You can search on the basis of any property recognized by the file system. To see the whole list of available properties, right-click any column heading in Windows Explorer and choose More from the shortcut menu. The Choose Details list that appears enumerates the available properties.

When you enter text in the search box, Windows searches file names, all properties, and indexed content, returning items where it finds a match with that value. That often generates more search results than you want. To find all documents of which Jean is the author, omitting documents that include the word Jean in their file names or content, you would type author:jean in the search box. (To eliminate documents authored by Jeanne, Jeannette, or Jeanelle, add an equals sign and enclose jean in quotation marks: author:="jean".)

When searching on the basis of dates, you can use long or short forms, as you please. For example, the search values

modified:6/15/10

and

modified:06/15/2010

are equivalent.

To search for dates before or after a particular date, use the less-than (<) and greater-than (>) operators.
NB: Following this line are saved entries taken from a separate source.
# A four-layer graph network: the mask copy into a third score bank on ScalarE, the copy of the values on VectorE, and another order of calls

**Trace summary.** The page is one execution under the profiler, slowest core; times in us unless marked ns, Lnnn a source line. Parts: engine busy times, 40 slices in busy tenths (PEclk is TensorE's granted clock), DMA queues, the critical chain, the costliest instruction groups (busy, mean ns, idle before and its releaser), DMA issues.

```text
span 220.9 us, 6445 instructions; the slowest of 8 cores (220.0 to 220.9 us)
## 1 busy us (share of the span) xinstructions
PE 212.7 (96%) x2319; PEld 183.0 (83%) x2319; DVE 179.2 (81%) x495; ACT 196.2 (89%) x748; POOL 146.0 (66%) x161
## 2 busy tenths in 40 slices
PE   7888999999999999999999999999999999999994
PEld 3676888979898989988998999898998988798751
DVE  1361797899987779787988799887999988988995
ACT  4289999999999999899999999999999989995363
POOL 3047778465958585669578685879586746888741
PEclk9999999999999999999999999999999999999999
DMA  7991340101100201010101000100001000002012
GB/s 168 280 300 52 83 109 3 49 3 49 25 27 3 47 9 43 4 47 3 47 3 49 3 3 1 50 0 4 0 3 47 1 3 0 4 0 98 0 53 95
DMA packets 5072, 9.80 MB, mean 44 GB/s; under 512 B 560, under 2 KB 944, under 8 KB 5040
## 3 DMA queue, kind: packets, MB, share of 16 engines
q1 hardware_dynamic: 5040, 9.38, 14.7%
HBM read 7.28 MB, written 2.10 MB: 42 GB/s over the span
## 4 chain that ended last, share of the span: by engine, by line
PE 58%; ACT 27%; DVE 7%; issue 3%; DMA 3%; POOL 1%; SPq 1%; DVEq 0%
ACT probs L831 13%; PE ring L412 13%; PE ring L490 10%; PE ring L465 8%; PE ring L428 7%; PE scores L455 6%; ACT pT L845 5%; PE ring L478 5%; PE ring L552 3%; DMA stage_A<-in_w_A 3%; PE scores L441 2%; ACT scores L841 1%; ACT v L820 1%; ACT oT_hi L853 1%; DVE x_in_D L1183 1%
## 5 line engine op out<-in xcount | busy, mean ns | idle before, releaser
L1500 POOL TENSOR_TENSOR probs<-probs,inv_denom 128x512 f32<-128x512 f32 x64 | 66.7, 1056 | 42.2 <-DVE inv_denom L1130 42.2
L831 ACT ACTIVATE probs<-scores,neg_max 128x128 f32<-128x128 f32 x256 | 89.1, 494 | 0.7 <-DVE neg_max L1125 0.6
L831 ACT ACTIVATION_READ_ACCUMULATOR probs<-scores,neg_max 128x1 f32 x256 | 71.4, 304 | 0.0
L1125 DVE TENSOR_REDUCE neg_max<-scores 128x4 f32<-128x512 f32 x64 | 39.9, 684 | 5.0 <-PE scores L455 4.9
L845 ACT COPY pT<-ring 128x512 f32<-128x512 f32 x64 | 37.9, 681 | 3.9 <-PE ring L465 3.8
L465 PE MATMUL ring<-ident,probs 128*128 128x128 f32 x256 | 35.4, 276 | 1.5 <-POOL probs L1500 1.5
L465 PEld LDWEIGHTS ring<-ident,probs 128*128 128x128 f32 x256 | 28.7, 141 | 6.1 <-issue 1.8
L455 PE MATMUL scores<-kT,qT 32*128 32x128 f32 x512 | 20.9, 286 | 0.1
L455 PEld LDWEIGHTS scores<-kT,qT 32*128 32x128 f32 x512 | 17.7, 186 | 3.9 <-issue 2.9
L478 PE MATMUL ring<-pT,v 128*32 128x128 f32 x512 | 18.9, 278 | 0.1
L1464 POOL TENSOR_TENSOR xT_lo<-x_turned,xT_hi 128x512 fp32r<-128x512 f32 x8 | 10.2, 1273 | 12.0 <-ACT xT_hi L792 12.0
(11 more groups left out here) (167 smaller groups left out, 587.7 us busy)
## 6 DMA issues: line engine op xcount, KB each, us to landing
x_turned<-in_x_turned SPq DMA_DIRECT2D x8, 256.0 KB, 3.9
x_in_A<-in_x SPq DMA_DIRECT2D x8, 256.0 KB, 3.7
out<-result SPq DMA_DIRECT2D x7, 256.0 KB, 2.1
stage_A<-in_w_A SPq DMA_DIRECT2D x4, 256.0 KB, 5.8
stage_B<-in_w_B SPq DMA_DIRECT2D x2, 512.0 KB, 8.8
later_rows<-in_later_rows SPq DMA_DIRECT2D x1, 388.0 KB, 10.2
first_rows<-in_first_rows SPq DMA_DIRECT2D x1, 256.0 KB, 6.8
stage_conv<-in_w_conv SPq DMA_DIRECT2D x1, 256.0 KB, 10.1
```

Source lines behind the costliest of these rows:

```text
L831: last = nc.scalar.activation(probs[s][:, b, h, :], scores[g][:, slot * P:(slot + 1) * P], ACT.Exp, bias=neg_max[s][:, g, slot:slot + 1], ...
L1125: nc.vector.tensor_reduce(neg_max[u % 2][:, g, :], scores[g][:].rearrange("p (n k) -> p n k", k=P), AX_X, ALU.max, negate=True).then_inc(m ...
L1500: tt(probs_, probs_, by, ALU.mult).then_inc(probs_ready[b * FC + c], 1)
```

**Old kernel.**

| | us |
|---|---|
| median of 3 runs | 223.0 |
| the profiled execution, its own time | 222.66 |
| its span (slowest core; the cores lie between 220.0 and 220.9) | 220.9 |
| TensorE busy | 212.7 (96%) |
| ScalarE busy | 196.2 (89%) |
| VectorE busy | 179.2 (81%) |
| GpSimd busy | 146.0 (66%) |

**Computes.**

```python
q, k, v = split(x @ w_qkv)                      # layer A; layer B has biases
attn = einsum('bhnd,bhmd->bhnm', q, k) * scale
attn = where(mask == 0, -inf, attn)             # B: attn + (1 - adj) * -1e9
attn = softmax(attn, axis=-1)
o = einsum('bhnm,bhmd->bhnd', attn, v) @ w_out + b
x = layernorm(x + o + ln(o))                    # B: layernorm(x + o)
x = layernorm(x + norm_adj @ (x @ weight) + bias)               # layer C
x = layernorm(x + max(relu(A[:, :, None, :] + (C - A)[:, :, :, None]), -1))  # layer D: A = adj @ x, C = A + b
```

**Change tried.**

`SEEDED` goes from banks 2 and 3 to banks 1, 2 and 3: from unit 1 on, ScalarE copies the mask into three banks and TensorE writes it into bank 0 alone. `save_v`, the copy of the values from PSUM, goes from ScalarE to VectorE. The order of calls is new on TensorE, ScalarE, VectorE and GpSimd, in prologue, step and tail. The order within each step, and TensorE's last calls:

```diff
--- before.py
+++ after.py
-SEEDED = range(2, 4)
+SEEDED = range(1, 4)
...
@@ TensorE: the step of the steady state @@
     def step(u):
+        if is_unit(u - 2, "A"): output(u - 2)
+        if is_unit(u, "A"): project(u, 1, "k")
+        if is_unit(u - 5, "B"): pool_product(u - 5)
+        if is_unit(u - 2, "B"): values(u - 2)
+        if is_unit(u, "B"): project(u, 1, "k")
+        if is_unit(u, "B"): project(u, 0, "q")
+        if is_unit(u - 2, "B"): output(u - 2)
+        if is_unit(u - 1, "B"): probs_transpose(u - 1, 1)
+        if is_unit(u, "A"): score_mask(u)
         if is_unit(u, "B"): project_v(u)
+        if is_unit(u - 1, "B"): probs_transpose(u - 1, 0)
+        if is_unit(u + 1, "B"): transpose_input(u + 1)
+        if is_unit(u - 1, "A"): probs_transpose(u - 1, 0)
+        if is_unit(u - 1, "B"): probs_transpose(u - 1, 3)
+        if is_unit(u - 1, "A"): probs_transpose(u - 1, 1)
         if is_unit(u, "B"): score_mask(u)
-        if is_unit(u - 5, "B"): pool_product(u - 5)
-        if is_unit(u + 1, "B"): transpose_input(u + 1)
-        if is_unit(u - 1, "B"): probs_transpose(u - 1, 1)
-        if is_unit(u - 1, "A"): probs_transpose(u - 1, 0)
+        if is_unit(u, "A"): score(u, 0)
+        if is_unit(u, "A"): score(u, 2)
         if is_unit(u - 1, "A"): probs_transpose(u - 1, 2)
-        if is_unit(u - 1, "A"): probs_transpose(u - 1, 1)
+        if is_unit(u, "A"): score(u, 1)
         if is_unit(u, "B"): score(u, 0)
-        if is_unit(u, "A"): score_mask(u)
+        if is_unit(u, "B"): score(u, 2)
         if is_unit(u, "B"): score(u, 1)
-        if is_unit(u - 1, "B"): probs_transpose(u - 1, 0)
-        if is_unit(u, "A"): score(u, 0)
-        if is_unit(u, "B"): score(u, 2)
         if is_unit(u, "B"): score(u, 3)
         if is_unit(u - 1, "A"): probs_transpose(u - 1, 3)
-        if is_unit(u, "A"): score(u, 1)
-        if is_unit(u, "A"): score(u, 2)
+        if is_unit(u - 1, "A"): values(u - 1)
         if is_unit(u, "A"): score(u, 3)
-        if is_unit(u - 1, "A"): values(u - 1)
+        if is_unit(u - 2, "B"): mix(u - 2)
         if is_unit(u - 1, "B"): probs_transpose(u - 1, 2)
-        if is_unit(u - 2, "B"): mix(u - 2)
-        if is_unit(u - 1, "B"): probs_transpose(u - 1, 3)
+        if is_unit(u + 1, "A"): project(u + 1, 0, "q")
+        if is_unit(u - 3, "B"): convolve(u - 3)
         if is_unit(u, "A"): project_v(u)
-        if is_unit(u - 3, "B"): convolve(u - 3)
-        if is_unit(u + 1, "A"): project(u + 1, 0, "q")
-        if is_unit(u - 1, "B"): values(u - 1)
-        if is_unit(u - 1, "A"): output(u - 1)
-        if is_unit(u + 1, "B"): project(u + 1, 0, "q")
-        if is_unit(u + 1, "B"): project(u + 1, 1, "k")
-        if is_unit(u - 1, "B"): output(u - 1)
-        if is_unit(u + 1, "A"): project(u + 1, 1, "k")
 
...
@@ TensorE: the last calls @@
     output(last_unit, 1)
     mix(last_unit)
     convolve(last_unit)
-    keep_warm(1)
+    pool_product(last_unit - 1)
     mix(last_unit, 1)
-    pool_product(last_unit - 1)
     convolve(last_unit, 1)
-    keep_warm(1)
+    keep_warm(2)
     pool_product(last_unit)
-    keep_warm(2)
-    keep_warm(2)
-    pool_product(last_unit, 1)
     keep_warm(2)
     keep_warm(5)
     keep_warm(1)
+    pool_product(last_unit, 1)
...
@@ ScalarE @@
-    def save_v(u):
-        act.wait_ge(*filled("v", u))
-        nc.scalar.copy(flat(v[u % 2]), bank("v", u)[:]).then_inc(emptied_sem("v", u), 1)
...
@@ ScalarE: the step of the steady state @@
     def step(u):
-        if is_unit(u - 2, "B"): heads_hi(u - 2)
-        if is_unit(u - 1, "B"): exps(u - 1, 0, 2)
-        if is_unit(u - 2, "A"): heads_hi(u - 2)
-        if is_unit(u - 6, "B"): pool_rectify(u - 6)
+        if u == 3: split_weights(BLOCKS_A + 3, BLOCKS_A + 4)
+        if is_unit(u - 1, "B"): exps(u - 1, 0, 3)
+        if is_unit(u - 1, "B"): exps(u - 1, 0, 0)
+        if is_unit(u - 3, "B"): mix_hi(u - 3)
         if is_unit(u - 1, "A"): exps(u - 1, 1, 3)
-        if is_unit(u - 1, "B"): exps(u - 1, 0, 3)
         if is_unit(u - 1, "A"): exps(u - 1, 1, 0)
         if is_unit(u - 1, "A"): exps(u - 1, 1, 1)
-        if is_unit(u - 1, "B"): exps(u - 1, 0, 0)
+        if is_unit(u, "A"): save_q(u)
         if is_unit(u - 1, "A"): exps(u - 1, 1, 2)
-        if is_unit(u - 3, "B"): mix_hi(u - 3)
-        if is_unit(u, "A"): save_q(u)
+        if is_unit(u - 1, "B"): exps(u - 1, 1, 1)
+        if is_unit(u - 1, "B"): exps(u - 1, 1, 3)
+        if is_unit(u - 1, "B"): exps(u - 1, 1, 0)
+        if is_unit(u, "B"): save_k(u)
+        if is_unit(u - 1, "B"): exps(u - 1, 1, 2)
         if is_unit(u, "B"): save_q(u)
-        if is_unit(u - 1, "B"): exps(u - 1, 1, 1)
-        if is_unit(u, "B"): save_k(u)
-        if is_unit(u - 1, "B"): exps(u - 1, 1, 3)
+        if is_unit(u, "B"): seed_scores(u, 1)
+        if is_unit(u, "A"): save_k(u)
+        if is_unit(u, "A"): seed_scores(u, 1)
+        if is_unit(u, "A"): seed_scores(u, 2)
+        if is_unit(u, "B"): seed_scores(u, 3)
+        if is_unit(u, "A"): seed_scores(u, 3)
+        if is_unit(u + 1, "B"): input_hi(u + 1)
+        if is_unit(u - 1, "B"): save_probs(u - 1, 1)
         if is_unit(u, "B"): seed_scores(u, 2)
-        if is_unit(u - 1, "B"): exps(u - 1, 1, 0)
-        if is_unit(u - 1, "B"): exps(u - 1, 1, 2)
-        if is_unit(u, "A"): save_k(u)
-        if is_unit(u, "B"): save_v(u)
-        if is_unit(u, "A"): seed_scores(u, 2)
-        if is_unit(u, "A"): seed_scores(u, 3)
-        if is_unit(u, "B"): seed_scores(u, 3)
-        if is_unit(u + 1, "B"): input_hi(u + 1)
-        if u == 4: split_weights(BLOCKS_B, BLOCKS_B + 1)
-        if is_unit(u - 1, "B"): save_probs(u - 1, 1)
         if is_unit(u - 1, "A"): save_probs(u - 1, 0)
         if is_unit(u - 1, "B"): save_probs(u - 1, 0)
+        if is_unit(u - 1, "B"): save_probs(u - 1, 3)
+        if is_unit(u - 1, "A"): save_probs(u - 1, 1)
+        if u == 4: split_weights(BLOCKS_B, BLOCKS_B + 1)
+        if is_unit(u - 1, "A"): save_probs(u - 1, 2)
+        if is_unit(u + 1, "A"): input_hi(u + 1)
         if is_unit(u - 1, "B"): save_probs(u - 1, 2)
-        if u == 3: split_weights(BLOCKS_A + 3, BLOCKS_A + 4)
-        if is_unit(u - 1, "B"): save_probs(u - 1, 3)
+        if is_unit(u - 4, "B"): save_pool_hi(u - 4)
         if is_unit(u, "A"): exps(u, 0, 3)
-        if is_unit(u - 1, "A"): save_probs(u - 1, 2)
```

For example:

modified:>11/16/09

would search for dates later than November 16, 2009. Use the same two operators to specify file sizes below and above some value.

Use two periods to search for items within a range of dates. To find all e-mail messages you received in September or October 2009, type this search term in the Start menu search box:

received:9/1/2009 .. 10/31/2009

You can also search for dates using text in long or short forms. For example:

received:Feb 2009

lists all e-mail messages that landed in your indexed message store (Windows Live Mail or Microsoft Office Outlook 2007) during the month of February 2009. The same technique works for days of the week.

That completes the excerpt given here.